*INSTRUCTIONS FOR THE TASK*
Your result should be every line of the records below that contains the word "axis".

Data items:

=== Begin Enclosure ===

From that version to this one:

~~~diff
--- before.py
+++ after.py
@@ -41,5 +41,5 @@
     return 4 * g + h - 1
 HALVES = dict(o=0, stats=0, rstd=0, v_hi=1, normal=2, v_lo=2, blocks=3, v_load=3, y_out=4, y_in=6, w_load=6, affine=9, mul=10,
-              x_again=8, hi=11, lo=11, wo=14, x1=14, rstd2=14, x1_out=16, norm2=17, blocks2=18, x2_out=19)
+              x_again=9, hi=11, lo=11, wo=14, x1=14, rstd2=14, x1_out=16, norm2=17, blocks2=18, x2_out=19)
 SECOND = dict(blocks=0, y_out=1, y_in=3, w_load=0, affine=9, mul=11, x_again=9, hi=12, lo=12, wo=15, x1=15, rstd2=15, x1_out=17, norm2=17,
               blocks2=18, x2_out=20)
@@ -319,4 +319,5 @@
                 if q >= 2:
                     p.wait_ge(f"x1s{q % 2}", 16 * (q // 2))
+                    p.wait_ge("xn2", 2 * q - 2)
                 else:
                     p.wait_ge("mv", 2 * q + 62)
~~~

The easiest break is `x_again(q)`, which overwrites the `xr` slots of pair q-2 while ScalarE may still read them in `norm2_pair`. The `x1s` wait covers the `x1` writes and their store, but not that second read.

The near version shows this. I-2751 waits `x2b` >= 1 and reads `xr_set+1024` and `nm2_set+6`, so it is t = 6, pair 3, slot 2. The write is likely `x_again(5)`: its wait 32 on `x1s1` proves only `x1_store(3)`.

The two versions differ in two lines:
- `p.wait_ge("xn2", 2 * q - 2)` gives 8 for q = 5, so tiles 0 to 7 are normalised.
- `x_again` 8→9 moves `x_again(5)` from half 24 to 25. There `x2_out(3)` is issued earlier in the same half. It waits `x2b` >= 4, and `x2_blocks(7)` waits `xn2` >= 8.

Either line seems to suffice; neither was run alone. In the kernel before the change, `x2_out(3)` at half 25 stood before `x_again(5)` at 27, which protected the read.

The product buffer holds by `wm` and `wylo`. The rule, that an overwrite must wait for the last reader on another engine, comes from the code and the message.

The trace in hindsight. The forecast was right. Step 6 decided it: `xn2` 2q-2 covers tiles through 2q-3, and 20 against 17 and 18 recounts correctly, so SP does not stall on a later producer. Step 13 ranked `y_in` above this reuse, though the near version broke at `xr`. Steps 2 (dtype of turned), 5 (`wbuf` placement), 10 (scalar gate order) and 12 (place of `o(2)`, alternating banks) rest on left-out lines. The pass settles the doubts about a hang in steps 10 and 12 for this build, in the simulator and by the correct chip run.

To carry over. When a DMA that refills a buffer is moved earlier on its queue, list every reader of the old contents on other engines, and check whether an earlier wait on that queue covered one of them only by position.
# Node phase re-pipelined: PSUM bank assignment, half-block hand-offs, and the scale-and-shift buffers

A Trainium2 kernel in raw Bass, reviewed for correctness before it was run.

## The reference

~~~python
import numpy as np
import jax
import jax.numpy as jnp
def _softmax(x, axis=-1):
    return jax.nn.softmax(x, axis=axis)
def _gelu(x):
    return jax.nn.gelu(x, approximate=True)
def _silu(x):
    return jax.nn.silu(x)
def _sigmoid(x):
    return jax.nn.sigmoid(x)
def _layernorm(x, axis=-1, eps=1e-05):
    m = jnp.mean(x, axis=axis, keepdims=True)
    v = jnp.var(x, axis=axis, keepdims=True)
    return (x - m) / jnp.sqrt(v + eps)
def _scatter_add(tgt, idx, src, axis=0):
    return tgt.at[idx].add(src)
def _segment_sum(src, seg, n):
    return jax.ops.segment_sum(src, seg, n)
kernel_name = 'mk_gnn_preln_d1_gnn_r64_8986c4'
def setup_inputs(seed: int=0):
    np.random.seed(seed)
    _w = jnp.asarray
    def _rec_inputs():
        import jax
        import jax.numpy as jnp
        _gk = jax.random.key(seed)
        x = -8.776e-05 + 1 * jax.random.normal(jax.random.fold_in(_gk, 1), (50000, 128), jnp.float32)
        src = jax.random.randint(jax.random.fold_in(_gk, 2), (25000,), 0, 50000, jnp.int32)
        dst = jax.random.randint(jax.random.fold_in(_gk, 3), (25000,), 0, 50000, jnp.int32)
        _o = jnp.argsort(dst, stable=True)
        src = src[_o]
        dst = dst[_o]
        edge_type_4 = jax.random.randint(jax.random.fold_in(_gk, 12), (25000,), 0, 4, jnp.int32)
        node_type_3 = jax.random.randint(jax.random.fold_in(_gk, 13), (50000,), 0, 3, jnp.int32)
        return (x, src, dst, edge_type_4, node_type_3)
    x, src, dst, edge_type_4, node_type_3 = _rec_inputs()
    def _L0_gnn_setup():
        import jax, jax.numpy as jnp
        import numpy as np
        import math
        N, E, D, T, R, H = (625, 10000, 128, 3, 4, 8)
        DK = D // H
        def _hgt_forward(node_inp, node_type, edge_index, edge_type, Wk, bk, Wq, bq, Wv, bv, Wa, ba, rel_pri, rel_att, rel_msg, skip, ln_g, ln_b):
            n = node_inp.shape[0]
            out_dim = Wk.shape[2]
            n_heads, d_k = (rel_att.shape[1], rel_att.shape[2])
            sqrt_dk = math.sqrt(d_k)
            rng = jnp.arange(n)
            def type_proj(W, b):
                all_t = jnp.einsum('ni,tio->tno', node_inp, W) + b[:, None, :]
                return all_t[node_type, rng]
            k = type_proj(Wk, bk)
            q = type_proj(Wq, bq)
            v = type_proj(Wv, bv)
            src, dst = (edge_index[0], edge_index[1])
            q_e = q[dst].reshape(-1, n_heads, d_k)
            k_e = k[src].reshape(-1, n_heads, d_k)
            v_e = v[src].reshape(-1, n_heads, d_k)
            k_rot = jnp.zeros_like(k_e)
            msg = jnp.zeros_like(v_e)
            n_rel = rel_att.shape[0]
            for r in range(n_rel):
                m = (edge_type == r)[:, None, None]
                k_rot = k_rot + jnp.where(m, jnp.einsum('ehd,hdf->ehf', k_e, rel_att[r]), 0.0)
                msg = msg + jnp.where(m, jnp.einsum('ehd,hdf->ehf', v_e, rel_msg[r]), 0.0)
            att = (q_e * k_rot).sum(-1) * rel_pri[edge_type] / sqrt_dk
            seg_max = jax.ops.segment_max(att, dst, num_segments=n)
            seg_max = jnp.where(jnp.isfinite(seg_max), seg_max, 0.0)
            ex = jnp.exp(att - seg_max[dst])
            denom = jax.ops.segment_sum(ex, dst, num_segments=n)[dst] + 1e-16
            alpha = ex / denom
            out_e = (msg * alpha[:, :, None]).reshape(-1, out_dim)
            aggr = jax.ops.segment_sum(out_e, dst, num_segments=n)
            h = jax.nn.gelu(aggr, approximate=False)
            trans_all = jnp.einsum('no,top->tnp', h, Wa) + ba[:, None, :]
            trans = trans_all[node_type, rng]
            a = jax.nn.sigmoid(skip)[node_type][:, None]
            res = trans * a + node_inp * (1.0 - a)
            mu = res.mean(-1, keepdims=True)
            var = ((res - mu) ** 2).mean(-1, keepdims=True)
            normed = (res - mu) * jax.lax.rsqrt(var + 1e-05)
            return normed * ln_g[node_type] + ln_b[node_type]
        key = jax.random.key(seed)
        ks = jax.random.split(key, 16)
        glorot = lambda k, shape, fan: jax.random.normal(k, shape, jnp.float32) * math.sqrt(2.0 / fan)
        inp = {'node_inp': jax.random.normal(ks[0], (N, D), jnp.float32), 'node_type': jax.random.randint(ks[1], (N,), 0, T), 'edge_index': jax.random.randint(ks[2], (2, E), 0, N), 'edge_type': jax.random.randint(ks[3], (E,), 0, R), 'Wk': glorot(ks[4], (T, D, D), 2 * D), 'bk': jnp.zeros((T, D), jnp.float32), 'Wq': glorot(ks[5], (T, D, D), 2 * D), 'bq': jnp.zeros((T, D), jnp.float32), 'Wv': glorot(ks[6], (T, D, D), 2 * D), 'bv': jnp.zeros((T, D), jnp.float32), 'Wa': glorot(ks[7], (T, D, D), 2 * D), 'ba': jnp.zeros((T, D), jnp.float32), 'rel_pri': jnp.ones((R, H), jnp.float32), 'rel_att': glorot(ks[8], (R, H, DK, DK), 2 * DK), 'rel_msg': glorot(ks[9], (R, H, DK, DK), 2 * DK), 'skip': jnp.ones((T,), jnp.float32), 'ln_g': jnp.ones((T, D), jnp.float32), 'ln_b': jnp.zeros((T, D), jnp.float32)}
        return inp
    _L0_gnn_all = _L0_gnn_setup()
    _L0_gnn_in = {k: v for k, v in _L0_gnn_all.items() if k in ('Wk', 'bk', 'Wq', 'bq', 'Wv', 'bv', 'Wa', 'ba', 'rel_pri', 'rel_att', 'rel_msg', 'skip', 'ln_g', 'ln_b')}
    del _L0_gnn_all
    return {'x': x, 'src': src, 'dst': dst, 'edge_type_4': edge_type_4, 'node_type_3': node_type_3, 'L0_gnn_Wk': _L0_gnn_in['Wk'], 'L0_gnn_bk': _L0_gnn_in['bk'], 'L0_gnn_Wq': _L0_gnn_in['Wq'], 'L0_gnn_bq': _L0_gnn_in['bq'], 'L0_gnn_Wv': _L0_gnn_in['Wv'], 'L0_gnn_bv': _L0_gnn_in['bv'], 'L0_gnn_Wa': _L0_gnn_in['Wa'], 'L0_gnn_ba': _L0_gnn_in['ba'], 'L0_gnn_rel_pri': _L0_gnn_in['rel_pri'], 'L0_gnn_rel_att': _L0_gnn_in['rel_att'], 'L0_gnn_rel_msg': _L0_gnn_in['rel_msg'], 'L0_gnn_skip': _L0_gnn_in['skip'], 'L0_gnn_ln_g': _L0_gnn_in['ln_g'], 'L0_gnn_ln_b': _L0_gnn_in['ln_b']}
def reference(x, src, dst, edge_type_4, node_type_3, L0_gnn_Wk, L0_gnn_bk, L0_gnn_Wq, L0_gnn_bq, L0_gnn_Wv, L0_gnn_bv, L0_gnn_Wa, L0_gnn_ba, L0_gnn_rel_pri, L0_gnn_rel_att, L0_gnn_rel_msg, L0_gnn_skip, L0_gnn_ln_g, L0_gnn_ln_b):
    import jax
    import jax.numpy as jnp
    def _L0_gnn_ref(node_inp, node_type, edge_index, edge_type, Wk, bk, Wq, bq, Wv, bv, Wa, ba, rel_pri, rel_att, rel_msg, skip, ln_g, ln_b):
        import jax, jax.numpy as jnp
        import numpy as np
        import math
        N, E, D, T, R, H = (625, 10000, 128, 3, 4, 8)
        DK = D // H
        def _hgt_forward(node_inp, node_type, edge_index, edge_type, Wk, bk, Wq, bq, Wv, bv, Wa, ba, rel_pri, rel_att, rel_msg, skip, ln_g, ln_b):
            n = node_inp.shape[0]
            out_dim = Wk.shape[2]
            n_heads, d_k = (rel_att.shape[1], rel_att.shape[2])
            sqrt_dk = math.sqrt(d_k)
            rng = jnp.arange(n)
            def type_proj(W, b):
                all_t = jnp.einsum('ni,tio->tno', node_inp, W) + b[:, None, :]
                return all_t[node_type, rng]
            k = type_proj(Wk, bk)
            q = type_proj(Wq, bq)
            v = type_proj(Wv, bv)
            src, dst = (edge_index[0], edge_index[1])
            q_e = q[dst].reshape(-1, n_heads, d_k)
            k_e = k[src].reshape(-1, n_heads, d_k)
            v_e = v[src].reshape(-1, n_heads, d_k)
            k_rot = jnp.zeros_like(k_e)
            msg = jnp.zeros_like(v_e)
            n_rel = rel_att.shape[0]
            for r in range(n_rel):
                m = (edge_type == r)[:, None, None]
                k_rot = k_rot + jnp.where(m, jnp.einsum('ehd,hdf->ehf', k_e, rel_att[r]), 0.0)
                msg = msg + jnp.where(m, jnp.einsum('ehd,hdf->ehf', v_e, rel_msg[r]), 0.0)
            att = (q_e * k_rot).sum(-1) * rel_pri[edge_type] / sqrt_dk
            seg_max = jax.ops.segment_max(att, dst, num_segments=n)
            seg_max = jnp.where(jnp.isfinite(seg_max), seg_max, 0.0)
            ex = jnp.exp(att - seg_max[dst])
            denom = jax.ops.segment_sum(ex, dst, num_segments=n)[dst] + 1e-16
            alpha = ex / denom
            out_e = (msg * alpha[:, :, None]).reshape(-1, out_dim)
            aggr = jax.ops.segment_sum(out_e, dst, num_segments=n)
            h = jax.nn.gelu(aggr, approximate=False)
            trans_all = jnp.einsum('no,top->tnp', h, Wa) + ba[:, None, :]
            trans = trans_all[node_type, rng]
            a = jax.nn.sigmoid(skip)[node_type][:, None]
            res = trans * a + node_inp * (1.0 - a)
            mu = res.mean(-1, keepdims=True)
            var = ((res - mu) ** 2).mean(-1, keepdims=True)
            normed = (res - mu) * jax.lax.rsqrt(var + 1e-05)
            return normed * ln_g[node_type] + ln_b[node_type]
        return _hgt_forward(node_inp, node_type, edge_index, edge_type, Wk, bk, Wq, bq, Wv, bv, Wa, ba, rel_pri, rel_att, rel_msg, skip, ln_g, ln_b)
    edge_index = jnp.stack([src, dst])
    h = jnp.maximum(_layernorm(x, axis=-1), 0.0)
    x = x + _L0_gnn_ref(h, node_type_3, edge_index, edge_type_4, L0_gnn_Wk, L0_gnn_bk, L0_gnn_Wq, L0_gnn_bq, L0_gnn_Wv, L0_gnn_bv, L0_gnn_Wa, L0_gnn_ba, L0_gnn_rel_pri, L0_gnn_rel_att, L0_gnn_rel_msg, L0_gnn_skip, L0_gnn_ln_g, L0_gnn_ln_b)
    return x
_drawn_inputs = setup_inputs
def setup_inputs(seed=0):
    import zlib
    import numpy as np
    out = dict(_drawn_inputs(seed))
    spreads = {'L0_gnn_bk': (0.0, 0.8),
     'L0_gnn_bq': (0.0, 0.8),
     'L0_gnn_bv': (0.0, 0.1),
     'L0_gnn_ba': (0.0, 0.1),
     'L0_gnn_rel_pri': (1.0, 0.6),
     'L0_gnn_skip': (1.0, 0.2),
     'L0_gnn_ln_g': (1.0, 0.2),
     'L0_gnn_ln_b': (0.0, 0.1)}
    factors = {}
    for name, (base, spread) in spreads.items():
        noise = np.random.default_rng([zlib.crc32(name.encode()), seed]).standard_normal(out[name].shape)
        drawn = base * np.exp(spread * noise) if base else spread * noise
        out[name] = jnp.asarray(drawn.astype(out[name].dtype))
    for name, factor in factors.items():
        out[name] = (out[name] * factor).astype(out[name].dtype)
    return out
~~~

=== End Enclosure ===

*WRITTEN REPLY*
def _softmax(x, axis=-1):
    return jax.nn.softmax(x, axis=axis)
def _layernorm(x, axis=-1, eps=1e-05):
    m = jnp.mean(x, axis=axis, keepdims=True)
    v = jnp.var(x, axis=axis, keepdims=True)
def _scatter_add(tgt, idx, src, axis=0):
    h = jnp.maximum(_layernorm(x, axis=-1), 0.0)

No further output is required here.